### Assignment
Scan the entries for "gained". Every line that holds it is to be copied.
[Exercise data — start]
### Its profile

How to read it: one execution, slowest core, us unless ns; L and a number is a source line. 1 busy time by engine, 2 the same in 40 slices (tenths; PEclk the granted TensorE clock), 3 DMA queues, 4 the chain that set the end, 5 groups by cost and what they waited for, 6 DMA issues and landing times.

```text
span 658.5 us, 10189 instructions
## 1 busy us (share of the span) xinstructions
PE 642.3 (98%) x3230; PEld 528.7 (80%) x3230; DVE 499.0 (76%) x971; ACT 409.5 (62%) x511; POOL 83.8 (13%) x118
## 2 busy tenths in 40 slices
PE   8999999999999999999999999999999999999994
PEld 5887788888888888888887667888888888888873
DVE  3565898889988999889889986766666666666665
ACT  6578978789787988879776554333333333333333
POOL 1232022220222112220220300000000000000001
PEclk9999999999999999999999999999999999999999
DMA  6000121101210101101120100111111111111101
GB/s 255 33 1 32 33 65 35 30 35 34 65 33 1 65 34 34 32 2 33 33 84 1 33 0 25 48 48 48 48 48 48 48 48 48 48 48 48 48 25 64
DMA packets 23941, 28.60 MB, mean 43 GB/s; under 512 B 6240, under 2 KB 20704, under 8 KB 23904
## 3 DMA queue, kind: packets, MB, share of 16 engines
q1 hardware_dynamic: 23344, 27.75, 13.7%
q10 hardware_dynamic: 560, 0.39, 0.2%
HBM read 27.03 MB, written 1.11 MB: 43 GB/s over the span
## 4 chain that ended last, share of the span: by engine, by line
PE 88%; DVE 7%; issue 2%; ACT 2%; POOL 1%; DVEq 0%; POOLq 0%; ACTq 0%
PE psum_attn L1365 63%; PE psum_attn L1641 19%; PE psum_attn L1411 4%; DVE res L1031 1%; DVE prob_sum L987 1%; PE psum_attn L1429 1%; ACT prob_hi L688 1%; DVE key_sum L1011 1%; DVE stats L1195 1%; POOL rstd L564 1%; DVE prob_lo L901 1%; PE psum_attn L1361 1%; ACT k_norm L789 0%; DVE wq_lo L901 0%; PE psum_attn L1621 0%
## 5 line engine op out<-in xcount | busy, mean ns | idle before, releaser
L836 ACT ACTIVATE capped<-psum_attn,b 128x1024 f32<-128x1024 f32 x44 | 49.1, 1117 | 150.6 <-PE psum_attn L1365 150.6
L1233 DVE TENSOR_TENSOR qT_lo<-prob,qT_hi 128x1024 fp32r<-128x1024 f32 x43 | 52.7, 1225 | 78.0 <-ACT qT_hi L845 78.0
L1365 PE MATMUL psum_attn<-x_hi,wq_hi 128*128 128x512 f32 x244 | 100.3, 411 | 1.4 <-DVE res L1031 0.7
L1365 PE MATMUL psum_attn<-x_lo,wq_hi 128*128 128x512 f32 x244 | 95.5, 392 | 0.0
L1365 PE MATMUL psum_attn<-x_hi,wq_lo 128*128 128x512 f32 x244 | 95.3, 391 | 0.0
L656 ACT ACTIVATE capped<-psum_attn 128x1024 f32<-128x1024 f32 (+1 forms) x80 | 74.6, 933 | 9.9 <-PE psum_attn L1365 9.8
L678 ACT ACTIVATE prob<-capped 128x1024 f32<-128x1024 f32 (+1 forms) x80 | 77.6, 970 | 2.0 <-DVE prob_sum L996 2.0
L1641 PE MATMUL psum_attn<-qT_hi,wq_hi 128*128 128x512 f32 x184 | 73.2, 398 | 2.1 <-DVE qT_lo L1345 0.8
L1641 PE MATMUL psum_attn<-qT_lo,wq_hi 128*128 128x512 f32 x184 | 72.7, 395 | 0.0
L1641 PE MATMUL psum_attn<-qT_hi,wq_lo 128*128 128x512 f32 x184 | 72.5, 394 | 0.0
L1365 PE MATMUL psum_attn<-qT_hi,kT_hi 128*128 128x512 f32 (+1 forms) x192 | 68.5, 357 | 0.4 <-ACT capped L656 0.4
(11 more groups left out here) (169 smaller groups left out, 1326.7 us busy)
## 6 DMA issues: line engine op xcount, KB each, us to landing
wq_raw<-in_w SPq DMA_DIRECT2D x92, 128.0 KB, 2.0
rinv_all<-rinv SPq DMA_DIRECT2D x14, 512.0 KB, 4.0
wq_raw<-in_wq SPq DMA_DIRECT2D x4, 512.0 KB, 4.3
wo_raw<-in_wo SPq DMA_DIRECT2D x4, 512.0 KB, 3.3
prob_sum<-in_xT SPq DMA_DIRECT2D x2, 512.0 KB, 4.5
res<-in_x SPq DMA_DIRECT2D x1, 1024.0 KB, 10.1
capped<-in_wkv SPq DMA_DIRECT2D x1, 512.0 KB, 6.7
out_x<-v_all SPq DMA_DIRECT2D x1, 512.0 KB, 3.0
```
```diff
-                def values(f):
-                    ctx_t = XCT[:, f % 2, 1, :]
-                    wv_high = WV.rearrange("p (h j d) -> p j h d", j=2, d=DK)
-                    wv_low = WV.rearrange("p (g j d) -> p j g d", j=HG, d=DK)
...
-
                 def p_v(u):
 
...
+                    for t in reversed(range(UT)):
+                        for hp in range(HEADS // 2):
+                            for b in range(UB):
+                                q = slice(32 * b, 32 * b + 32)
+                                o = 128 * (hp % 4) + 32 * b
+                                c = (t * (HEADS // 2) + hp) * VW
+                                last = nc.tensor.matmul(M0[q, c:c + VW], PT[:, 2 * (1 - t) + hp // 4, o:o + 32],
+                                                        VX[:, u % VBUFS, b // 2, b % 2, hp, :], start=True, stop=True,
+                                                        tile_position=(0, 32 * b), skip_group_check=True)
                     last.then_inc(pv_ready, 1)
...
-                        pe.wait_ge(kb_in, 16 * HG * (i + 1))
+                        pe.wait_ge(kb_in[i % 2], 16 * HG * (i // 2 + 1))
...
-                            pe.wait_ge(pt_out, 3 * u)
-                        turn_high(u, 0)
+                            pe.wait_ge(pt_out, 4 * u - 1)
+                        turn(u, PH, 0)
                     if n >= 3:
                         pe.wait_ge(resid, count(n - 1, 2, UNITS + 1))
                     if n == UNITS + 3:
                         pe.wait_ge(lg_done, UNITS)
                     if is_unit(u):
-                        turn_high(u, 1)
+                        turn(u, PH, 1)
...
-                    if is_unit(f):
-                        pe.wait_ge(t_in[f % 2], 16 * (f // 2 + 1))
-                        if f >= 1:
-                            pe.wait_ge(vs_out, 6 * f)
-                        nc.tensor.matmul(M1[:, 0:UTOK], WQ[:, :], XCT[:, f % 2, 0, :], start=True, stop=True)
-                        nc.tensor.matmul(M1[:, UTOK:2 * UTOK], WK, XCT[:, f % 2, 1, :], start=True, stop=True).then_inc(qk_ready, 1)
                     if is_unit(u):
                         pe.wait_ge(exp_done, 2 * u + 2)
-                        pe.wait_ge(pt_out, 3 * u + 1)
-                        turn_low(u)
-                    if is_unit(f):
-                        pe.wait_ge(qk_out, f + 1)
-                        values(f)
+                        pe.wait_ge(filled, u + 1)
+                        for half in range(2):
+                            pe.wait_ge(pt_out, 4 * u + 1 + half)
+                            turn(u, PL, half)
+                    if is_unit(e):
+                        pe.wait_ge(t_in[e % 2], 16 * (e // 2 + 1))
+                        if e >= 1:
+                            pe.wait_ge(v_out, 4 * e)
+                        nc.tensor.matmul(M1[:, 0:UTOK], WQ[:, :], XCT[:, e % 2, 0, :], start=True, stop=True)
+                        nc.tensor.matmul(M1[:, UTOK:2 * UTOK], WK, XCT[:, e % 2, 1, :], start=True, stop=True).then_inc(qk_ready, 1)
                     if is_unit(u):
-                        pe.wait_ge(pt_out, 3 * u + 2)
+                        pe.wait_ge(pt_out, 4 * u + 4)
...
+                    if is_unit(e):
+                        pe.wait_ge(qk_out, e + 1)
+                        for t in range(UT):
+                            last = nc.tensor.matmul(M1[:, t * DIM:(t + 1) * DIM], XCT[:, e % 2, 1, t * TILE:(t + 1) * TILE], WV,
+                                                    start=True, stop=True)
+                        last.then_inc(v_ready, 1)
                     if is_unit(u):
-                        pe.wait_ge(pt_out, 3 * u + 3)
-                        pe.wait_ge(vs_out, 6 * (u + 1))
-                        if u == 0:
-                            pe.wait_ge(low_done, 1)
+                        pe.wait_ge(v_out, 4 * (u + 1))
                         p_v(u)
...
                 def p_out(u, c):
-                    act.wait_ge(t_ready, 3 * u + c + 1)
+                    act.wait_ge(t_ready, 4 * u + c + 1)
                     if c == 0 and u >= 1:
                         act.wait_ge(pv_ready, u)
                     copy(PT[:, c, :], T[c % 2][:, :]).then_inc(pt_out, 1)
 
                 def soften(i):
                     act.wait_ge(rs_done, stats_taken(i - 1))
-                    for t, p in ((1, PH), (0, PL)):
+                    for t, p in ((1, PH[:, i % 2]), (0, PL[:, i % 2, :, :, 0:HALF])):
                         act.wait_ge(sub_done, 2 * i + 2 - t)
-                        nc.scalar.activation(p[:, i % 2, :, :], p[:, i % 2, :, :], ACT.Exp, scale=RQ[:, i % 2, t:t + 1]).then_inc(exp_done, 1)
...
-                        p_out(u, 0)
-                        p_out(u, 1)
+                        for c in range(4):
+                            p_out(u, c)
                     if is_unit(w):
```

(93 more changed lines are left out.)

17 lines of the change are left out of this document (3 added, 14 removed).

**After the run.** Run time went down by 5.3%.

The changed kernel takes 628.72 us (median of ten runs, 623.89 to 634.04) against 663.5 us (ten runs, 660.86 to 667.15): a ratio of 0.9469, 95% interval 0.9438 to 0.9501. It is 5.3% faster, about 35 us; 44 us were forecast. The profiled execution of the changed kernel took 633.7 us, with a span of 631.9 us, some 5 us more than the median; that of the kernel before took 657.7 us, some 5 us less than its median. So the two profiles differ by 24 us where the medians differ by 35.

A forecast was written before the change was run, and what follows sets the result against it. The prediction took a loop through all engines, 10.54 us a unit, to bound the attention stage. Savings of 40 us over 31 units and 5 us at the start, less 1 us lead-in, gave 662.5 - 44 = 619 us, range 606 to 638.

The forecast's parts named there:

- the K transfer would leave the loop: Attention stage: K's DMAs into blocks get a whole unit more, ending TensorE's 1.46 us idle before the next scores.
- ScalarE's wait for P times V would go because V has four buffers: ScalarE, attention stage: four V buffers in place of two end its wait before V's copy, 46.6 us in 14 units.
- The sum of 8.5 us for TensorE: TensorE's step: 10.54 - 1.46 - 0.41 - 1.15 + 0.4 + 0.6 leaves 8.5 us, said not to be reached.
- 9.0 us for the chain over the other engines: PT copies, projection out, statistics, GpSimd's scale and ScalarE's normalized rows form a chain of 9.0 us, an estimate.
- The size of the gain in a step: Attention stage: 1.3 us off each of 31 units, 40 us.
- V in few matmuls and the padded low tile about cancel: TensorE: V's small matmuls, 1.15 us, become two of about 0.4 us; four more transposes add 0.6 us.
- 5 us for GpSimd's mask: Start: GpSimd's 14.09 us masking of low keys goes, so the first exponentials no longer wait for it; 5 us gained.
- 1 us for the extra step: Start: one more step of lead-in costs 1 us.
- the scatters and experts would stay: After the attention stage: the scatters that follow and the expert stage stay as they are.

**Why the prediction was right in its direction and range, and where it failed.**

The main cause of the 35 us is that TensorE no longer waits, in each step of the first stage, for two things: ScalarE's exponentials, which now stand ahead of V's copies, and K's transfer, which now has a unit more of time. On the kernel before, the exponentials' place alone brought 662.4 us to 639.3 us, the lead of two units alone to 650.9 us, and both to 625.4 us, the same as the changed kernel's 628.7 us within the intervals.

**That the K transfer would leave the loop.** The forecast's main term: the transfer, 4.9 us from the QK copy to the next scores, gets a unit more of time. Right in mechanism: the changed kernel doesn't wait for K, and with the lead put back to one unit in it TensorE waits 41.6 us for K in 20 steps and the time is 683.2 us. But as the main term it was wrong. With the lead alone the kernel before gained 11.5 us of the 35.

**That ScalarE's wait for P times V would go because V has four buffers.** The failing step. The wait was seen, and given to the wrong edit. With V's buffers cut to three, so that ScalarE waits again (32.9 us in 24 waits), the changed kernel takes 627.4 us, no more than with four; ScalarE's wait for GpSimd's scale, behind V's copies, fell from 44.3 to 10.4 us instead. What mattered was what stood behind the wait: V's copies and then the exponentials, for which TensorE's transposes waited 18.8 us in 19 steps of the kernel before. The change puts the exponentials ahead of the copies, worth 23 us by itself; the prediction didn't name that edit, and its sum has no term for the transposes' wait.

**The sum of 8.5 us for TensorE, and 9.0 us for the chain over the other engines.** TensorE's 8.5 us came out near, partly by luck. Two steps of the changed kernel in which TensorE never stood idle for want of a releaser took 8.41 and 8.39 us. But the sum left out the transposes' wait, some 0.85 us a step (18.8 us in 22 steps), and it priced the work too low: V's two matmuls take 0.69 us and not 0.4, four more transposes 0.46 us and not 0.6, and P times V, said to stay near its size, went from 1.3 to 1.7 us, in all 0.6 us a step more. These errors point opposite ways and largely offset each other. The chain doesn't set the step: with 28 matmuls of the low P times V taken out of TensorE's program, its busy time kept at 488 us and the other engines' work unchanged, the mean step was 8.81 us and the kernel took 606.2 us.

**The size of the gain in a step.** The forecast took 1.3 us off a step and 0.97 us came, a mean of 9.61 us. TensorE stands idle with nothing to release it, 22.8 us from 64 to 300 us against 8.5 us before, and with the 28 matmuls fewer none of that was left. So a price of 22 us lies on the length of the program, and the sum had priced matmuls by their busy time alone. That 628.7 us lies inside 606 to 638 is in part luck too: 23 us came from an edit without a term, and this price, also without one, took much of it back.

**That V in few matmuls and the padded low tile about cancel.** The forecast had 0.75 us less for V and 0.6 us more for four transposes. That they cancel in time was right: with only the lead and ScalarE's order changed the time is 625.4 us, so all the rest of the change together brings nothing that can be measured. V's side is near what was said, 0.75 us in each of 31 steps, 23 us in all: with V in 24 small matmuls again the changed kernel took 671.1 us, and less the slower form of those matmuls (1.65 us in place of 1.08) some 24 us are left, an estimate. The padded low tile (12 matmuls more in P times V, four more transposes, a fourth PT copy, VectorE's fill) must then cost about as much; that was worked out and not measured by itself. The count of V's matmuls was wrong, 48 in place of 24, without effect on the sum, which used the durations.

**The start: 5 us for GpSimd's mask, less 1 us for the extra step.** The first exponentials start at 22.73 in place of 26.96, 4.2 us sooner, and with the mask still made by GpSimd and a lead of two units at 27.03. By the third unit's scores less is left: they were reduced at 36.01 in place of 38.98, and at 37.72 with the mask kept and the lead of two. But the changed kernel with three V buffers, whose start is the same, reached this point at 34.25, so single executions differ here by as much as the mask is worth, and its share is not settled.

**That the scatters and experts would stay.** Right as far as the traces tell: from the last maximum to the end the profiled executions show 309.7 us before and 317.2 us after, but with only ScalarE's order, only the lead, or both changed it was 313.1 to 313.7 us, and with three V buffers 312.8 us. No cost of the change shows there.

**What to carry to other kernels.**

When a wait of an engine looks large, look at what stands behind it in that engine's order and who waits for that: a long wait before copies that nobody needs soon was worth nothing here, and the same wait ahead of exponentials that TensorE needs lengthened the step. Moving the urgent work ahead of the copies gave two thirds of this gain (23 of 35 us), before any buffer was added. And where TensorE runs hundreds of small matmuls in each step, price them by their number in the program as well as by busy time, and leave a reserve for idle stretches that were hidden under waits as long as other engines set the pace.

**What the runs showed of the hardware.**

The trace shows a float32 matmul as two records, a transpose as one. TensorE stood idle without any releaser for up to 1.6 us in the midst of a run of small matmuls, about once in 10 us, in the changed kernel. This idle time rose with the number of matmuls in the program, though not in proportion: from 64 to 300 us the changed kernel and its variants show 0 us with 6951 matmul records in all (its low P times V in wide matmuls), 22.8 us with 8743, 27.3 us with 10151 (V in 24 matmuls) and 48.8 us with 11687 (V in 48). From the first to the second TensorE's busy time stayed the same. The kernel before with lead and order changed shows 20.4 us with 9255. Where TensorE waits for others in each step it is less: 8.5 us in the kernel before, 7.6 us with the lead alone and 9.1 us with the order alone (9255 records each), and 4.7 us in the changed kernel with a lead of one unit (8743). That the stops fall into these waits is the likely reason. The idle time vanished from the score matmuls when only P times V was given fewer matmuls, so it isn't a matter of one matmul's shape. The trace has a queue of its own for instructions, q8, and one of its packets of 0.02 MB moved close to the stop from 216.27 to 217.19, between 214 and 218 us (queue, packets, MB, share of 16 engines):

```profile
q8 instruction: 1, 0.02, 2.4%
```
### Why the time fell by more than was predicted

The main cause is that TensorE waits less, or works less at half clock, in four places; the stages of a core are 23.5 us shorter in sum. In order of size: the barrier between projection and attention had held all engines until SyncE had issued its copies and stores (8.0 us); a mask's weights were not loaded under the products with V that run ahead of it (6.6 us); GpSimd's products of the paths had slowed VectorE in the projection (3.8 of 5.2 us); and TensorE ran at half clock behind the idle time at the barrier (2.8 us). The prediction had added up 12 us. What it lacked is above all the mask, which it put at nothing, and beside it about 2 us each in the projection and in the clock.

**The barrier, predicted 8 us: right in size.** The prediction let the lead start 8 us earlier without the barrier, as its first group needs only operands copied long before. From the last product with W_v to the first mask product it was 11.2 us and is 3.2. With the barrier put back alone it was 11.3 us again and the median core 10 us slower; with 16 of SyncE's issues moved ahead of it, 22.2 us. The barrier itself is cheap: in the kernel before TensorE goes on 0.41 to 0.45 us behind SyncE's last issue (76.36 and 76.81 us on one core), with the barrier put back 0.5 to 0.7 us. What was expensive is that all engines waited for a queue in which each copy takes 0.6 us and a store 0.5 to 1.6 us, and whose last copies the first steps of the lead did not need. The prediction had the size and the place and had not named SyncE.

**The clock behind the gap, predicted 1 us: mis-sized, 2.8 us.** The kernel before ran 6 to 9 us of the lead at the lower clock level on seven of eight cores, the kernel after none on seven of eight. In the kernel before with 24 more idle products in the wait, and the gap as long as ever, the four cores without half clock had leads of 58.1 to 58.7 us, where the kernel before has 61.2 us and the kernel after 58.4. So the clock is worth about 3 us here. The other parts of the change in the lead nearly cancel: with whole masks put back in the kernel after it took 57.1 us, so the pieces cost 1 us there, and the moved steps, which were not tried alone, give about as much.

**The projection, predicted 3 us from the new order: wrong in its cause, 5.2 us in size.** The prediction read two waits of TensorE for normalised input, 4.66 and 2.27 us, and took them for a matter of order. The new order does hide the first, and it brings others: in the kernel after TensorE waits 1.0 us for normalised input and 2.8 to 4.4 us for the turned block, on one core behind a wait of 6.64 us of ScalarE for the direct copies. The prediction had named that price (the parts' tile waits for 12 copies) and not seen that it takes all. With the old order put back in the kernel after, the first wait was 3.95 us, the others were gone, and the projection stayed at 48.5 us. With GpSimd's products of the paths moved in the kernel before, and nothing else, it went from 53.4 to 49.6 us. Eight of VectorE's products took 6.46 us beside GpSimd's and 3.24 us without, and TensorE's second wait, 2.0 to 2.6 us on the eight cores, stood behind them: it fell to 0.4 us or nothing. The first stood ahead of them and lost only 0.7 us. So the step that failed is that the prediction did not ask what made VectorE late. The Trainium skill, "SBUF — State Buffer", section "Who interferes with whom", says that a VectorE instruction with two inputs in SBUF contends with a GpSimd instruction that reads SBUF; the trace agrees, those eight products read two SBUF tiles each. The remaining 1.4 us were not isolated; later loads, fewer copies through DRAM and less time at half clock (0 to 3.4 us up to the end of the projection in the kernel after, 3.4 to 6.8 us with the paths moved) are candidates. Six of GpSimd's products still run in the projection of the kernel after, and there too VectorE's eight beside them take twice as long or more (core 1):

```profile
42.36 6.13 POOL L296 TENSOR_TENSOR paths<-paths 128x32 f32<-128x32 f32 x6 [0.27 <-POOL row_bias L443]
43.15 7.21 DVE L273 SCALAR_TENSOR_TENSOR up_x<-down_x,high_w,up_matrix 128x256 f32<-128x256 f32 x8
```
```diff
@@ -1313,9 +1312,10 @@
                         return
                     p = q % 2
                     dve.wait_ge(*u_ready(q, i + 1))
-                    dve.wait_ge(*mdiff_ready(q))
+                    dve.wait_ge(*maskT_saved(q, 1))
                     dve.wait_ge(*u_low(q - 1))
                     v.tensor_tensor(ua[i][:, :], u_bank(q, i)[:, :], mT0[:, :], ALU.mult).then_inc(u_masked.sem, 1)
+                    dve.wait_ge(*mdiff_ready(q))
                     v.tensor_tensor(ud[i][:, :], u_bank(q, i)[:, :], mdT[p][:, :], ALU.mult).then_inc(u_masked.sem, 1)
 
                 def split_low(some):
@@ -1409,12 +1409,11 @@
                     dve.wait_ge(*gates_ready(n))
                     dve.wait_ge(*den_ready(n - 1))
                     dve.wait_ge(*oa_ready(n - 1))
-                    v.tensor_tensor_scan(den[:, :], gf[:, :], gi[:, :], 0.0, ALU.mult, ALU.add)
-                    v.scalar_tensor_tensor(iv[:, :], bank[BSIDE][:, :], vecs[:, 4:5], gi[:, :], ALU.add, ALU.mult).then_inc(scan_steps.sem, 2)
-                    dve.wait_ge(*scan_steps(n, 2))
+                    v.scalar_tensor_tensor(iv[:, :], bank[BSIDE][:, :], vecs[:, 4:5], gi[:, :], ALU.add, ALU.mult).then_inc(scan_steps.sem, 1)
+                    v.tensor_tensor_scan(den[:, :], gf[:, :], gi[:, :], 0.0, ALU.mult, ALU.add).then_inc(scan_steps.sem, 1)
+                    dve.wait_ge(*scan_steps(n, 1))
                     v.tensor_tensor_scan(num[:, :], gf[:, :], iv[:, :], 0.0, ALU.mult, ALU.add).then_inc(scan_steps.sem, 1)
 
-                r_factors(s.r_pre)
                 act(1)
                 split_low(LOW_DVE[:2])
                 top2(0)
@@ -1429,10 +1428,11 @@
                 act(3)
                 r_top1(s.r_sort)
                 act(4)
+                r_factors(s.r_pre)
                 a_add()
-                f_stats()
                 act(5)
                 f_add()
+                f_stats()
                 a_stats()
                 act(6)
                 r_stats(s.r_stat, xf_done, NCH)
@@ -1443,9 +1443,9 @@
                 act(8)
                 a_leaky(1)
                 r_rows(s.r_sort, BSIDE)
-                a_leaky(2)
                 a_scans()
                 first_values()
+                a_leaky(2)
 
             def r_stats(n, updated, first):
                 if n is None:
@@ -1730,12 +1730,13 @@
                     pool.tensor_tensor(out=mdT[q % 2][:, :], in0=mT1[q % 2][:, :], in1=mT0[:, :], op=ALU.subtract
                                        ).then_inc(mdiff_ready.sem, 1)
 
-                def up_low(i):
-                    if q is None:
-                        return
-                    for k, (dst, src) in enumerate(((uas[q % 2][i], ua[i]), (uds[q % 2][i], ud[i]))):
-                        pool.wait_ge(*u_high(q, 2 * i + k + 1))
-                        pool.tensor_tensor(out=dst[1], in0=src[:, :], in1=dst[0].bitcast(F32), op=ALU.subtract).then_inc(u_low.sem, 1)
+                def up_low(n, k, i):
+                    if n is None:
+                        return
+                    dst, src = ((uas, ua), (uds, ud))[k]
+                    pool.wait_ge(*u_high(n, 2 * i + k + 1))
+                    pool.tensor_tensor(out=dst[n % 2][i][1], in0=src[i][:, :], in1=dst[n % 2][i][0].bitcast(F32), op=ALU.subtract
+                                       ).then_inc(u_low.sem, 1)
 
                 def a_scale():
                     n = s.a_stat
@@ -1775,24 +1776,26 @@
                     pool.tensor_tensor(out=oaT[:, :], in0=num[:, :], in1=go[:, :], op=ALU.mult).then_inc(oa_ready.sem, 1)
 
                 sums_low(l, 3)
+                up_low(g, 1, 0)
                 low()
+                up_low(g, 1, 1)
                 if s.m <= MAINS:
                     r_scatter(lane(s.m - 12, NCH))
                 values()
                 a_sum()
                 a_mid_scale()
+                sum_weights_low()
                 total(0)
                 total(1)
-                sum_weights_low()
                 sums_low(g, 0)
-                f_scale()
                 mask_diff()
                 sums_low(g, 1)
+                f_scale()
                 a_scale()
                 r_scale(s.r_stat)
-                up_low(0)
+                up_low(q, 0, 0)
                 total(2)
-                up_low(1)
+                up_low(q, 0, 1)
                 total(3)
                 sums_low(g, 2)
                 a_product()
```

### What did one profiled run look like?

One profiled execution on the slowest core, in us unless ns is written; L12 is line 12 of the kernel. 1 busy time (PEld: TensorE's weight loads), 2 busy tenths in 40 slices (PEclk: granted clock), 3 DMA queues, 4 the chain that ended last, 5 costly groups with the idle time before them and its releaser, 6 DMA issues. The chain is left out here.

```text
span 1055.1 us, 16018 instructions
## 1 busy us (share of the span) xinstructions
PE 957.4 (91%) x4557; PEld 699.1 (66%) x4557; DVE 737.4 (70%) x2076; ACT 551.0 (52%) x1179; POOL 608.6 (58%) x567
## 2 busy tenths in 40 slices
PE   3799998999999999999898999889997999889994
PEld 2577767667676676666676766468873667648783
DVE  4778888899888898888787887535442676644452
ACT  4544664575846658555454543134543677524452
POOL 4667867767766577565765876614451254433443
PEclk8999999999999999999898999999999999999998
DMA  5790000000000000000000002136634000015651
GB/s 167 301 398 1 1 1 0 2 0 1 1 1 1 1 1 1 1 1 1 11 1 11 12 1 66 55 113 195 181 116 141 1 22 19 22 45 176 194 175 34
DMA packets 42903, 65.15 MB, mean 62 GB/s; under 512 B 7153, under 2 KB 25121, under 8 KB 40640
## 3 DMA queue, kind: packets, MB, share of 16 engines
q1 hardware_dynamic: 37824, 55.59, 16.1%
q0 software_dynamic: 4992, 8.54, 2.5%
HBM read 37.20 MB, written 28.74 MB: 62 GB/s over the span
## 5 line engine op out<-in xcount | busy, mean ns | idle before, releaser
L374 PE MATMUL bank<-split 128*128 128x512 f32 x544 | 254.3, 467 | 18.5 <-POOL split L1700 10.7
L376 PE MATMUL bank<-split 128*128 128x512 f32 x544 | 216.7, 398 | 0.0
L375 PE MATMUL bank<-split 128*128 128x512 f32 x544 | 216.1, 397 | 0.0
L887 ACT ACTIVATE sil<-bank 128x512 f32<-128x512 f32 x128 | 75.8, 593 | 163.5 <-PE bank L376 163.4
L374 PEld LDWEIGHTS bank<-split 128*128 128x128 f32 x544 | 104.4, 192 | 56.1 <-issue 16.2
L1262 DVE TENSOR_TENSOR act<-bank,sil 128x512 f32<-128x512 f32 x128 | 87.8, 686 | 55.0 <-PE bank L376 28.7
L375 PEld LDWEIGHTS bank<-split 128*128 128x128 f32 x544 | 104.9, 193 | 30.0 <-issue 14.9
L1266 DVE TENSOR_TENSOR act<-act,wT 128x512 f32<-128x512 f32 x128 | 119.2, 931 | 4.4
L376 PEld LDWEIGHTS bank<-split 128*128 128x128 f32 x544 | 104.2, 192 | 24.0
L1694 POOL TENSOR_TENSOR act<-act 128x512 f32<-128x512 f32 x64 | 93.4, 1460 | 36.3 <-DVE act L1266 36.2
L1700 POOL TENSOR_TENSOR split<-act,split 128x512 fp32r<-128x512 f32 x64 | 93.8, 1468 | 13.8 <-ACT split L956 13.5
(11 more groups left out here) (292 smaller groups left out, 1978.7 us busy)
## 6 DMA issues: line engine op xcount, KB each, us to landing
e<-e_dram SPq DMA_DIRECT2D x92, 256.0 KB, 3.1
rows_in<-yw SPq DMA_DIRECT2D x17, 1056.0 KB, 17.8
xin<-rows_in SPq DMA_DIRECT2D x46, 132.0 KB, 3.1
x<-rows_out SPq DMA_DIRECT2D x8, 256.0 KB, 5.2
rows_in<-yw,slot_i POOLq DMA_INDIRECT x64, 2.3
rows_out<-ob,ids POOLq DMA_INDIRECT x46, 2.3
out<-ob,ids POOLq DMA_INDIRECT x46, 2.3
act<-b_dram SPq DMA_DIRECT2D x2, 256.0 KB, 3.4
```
[Exercise data — finish]
### Exercise solution
- 5 us for GpSimd's mask: Start: GpSimd's 14.09 us masking of low keys goes, so the first exponentials no longer wait for it; 5 us gained.
**That the K transfer would leave the loop.** The forecast's main term: the transfer, 4.9 us from the QK copy to the next scores, gets a unit more of time. Right in mechanism: the changed kernel doesn't wait for K, and with the lead put back to one unit in it TensorE waits 41.6 us for K in 20 steps and the time is 683.2 us. But as the main term it was wrong. With the lead alone the kernel before gained 11.5 us of the 35.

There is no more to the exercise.